Gian memandangi diriku setelah pengucapan itu sepenuhnya tercuat, berusaha meresapi. Lama ia meremat bungkusan permen yang masih utuh itu. Tersenyum lebar kemudian.
"Baiklah! Ayo makan bersama!"

Bungkusan telah dibuka. Rasa mint yang menyengat lidahku memberikan rasa sensasional. Menyegarkan pernapasan. Aku melirik mereka berdua lagi,hanya sekilas. Lalu tersenyum simpul kembali. Menatap hamparan langit kuning itu lagi.

Gedung gedung menjulang tinggi,menemani awan awan yang membentang. Di pengudara Indonesia, Jakarta pusat. Dengan kekuningan yang membias dan menyebar cepat.

Norman menghela napas panjang. Terdengar di gendang telinga milikku dan Gian. Matanya sibuk mengamati hamparan langit pucat itu kembali.
"Itu benar. Sebelum waktunya habis..."
Ujarnya. Tanpa sama sekali mengalihkan atensi mata itu.
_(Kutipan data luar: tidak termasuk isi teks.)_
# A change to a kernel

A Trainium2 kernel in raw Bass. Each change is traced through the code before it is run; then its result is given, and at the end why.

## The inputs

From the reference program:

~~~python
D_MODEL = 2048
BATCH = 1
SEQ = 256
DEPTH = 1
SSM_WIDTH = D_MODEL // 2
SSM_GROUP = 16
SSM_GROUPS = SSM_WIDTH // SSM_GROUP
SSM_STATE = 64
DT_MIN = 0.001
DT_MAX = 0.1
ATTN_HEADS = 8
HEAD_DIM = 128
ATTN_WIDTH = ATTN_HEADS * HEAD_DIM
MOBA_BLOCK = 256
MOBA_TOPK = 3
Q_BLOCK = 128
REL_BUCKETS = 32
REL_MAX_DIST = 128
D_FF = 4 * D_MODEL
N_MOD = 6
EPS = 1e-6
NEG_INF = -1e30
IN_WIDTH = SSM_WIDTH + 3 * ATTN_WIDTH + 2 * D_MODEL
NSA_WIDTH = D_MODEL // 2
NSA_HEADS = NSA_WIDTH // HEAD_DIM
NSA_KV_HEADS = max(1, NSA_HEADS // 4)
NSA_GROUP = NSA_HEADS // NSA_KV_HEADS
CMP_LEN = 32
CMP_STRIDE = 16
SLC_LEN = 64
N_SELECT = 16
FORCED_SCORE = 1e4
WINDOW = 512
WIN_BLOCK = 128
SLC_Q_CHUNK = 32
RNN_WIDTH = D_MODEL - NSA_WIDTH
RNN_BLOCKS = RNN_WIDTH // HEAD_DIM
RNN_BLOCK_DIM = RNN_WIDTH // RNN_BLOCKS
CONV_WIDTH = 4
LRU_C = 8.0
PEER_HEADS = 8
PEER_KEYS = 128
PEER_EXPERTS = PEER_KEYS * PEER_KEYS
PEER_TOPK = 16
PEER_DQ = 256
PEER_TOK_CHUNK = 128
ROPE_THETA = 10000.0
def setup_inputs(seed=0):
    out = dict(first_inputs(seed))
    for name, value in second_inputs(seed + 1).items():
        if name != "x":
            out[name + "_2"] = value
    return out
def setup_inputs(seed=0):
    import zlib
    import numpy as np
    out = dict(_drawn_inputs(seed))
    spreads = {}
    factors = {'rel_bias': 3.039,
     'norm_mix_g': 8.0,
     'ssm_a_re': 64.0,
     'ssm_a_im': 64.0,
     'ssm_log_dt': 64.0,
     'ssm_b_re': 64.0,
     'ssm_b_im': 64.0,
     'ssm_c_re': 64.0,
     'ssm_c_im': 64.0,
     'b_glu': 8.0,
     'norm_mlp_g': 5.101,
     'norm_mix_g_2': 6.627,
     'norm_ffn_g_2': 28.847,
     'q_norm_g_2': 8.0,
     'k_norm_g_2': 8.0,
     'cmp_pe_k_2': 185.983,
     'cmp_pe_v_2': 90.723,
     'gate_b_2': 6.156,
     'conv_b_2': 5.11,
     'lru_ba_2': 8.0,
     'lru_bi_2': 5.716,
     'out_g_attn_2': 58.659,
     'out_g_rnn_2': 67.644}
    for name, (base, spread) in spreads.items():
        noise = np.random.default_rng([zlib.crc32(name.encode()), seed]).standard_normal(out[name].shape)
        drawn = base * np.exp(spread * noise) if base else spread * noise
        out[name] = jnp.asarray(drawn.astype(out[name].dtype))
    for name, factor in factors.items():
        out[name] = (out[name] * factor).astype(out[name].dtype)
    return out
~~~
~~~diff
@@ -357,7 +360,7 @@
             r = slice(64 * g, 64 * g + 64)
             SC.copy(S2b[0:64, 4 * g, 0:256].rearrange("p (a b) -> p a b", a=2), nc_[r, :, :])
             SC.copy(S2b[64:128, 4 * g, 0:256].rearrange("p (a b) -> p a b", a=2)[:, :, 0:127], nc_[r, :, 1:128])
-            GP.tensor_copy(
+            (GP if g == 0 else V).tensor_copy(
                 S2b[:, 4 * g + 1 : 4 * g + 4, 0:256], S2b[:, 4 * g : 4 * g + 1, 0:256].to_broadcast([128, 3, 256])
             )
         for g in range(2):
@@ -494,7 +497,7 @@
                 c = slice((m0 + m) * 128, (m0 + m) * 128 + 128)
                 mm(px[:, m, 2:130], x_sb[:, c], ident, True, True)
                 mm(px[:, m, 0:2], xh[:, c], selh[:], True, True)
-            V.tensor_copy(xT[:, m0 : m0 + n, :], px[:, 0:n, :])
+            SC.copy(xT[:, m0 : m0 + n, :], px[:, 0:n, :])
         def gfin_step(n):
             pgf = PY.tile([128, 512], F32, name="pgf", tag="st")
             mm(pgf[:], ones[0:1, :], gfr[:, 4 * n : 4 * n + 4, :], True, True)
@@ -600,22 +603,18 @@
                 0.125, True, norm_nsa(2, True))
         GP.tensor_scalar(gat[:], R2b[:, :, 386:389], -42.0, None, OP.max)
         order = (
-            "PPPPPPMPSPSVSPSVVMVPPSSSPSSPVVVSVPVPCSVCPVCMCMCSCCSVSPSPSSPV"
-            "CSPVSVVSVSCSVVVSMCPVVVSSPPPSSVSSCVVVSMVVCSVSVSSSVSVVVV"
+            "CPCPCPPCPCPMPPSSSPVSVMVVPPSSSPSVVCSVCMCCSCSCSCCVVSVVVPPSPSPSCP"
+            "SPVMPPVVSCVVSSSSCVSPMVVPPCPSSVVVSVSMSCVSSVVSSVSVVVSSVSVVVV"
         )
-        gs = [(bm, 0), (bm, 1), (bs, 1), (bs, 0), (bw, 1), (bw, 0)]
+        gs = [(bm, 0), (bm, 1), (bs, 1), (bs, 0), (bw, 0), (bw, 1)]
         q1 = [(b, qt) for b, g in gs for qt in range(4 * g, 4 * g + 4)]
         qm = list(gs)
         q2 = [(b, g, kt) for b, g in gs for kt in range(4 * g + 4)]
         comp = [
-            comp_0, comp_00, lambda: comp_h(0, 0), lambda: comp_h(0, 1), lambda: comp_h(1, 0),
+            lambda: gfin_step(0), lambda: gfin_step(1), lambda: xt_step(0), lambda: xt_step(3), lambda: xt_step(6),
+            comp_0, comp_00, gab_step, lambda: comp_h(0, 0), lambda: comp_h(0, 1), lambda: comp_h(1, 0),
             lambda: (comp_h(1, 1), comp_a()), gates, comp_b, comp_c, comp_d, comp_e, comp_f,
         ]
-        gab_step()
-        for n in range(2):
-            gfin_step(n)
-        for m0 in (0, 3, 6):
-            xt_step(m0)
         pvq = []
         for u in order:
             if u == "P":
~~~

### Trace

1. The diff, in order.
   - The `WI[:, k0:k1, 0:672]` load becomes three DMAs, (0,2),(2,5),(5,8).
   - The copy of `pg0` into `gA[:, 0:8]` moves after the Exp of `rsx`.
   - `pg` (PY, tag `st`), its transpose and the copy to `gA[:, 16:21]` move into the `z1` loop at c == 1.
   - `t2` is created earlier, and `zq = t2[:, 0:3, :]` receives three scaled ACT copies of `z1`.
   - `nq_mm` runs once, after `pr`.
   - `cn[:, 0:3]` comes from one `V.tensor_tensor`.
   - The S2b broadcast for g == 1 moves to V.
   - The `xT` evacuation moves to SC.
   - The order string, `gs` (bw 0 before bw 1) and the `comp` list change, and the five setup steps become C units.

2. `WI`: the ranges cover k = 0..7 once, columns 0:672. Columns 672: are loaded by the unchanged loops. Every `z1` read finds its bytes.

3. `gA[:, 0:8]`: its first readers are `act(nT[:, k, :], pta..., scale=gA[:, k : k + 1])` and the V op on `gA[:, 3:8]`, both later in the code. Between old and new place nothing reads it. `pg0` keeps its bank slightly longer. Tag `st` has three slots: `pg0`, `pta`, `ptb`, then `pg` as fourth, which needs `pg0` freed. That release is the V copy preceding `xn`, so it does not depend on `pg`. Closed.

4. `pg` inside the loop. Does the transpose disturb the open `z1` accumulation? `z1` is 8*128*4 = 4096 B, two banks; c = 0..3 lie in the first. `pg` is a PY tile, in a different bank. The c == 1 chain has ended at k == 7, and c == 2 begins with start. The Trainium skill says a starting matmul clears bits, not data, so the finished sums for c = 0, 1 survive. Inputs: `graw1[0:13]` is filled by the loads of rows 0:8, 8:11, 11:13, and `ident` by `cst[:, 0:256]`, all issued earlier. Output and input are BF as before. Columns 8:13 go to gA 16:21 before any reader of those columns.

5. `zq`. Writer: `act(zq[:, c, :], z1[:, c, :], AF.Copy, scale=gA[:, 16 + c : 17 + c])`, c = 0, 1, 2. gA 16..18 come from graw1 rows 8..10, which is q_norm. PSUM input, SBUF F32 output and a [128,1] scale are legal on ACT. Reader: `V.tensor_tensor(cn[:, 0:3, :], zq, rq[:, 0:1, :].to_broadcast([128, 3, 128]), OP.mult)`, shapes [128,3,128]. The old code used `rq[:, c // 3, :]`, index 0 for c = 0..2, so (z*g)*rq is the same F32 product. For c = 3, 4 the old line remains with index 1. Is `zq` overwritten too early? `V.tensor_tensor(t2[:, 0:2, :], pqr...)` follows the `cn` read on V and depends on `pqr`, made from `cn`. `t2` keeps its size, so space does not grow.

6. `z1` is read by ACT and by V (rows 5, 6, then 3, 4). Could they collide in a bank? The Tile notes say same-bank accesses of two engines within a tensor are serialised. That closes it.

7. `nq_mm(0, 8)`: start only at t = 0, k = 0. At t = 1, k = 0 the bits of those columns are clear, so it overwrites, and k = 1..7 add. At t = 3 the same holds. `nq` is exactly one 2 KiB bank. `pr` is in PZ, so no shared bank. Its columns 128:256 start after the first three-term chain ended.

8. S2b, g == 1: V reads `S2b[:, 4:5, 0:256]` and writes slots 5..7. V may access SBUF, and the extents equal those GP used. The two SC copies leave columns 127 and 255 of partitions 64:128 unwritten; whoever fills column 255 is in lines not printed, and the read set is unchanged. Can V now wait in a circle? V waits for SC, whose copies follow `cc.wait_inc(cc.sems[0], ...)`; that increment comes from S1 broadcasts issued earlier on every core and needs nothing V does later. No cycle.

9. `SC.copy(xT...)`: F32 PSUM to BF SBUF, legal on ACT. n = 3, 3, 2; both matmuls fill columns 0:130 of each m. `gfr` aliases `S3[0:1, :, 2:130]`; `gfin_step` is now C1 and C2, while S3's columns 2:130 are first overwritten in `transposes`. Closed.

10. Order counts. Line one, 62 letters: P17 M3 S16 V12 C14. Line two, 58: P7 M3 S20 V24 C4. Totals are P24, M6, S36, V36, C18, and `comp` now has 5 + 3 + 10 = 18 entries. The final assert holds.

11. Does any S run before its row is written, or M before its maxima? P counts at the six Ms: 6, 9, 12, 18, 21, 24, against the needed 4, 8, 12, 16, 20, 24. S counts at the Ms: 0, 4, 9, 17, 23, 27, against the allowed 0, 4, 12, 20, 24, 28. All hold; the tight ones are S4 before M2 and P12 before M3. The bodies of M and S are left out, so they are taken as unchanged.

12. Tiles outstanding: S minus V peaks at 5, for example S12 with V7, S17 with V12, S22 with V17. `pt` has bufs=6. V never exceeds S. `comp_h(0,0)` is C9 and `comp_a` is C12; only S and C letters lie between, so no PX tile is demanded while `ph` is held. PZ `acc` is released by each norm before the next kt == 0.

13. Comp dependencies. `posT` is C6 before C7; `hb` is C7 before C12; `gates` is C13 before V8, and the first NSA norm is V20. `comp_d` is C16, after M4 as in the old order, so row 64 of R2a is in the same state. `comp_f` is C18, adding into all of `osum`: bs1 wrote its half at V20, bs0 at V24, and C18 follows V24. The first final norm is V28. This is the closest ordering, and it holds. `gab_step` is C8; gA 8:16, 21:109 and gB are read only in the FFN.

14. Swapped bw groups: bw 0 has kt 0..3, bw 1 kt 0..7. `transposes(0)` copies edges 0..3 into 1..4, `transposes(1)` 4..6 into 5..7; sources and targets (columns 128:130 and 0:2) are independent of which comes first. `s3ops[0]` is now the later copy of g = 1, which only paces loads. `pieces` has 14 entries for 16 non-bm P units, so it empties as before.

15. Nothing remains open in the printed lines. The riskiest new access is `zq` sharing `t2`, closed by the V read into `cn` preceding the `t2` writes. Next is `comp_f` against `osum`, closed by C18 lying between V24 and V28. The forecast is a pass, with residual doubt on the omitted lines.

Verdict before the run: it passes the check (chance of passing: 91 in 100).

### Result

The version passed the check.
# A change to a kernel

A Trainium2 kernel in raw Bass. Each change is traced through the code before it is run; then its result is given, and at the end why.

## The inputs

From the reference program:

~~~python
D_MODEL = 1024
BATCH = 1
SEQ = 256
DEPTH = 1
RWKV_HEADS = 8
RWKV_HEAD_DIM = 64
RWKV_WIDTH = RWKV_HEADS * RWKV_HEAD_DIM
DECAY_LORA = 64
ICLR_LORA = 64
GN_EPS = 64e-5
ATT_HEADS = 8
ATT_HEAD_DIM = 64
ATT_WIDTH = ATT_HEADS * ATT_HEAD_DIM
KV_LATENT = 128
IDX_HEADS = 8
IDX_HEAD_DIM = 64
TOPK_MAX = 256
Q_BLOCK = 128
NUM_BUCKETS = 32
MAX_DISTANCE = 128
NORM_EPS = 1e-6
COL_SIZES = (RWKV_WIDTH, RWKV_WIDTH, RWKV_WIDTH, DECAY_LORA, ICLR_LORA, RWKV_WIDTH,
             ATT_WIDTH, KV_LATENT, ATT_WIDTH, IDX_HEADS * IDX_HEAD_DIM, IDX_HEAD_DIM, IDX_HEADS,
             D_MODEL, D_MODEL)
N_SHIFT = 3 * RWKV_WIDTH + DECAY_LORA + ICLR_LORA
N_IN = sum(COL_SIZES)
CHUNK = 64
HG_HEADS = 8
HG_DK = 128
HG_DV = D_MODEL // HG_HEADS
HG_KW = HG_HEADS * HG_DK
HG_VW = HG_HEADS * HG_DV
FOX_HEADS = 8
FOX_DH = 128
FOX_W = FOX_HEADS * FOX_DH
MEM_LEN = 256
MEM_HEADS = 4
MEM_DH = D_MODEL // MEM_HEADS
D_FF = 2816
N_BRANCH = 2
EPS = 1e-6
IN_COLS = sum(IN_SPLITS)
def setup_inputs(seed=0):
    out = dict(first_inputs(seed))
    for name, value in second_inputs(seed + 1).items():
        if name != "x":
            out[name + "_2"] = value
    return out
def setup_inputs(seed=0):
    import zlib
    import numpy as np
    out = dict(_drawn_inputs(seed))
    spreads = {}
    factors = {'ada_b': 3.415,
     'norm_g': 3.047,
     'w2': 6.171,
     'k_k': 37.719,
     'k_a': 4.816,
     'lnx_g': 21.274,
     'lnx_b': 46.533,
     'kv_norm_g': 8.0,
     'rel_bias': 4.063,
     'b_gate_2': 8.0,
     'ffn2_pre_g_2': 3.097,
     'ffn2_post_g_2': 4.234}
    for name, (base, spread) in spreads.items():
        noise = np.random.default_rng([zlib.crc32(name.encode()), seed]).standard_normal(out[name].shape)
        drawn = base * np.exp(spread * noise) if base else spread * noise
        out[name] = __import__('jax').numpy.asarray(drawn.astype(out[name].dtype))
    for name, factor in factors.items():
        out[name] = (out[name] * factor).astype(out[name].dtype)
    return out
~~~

"Ya..sebelum waktunya habis.." Gian menimpali perkataan yang sama dengan Norman. Tanpa sama sekali melirikku sekilas.

Aroma papermint ikut tercuat seiring dengan perkataan itu mengembang. Dengan beberapa menit yang berlalu,membuatku merasa lebih tenang. Selama ada yang mengerti tentang ku. Sampai saat ini. Atau sampai suatu saat nanti.